LA GUERRE, CETTE HORREUR « PRODUIT » DES LAISSÉS POUR COMPTE, EN PARTICULIER DES MINEURS QUI SE METTENT EN MIGRATION. UN PHÉNOMÈNE QUI N’A RIEN DE NOUVEAU. SEULE NOTRE MANIÈRE DE LE NOMMER ÉVOLUE : ORPHELINS DE GUERRE, JEUNES SANS PAPIERS, MINEURS NON ACCOMPAGNÉS (MNA), MINEURS ISOLÉS ÉTRANGERS (MIE). QUE DEVIENNENT CES JEUNES QUI TROUVENT REFUGE À DEUX PAS DE CHEZ NOUS ?

DANS LES FAITS

À Toulouse, retenons la date d’un basculement éthique : le 12 avril 2016. Depuis, le Conseil Départemental de la Haute-Garonne (CD31) refuse de prendre en charge les jeunes tant qu’ils n’ont pas fait la preuve de leur minorité. Le conseil départemental (CD31), qui a pour mission l’accueil inconditionnel des mineurs, s’octroie le pouvoir de juger de la minorité des jeunes et de la crédibilité de leurs récits.

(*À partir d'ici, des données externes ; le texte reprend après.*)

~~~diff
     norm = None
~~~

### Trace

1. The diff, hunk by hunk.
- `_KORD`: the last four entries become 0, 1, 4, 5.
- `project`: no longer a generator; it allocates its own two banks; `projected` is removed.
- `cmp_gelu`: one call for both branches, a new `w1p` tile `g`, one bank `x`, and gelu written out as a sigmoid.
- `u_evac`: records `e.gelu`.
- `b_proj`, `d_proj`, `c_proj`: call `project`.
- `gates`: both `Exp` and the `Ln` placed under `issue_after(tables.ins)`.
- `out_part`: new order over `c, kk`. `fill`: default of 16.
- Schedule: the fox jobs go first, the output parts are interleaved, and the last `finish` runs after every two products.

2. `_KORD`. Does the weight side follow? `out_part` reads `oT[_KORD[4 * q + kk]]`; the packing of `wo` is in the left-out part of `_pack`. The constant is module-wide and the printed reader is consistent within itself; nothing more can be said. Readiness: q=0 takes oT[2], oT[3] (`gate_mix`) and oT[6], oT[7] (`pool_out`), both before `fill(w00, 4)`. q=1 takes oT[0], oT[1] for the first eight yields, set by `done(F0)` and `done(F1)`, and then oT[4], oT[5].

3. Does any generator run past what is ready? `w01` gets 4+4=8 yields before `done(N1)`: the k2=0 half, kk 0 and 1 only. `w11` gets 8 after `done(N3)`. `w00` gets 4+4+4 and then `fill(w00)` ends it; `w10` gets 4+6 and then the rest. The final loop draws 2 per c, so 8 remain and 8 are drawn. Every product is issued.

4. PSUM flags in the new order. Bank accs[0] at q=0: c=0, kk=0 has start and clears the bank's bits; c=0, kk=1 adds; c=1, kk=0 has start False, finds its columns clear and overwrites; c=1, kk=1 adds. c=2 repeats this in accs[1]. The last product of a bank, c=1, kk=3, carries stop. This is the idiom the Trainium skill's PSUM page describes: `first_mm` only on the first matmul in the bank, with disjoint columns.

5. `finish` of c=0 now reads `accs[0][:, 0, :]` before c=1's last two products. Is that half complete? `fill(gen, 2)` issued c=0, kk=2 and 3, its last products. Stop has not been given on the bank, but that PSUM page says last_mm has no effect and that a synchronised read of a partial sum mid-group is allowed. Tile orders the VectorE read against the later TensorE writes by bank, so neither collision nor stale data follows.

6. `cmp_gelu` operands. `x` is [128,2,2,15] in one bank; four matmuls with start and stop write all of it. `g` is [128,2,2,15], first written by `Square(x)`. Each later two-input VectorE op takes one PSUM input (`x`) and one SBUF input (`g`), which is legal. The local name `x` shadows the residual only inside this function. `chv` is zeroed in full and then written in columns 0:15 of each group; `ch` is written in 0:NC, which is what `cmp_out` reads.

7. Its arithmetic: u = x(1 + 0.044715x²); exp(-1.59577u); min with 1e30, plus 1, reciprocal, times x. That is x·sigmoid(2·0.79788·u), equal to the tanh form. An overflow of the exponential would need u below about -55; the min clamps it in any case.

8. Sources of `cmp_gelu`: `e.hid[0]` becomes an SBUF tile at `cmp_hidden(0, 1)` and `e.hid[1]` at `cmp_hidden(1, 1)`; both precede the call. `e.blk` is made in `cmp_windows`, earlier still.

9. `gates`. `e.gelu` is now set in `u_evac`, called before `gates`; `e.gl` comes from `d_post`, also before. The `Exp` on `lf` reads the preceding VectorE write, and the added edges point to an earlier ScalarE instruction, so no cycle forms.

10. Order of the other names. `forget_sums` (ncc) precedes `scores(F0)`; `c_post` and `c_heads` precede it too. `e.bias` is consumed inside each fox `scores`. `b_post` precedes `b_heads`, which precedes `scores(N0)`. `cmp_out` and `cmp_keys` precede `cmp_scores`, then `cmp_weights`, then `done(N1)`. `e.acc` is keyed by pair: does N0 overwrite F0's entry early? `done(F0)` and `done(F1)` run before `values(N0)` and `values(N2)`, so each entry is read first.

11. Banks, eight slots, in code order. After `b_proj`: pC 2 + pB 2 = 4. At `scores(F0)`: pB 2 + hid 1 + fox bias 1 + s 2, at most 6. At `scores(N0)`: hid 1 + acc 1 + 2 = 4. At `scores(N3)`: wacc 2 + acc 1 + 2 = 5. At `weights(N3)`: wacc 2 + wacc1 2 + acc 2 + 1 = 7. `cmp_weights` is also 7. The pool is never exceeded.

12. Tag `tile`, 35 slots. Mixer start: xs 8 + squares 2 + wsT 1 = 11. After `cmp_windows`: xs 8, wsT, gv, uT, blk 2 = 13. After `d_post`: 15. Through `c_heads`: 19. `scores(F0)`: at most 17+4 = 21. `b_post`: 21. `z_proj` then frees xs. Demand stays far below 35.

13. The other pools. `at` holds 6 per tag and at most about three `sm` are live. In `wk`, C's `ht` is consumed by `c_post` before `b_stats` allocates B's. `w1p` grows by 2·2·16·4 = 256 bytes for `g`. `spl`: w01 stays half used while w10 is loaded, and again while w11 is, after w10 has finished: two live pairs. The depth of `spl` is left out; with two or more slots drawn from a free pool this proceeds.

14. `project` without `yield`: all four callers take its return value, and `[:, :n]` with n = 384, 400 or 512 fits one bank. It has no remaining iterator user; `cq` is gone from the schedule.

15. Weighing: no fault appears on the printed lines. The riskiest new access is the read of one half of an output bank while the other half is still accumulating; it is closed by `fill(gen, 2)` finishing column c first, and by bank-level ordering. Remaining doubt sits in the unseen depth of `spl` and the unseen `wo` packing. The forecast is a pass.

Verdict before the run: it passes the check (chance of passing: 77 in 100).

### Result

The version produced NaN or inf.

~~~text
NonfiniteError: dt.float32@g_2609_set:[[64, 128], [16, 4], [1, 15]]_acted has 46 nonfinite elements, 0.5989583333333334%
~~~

On se méfie du jeune qui se présente au terme d’un long parcours : « S’il n’était pas mineur comme il le prétend ? Et puis, d’où vient-il ? Est-il isolé ? Son récit de vie est-il véridique ? ». S’est installé un glissement institutionnel qui est surtout politique.

Qui sont ces jeunes ? Invisibles dans la cité, ils sont relégués dans un lieu en périphérie avec peu de droits ouverts. Ils sont trop souvent instrumentalisés comme boucs émissaires par des discours politico-populistes. Ils sont catégorisés – “Le migrant” – sans égard pour la singularité des parcours.

À Toulouse, ils se retrouvent dans AutonoMIE, un collectif de jeunes mineur·e·s isolé·e·s que nous avons rencontré·e·s.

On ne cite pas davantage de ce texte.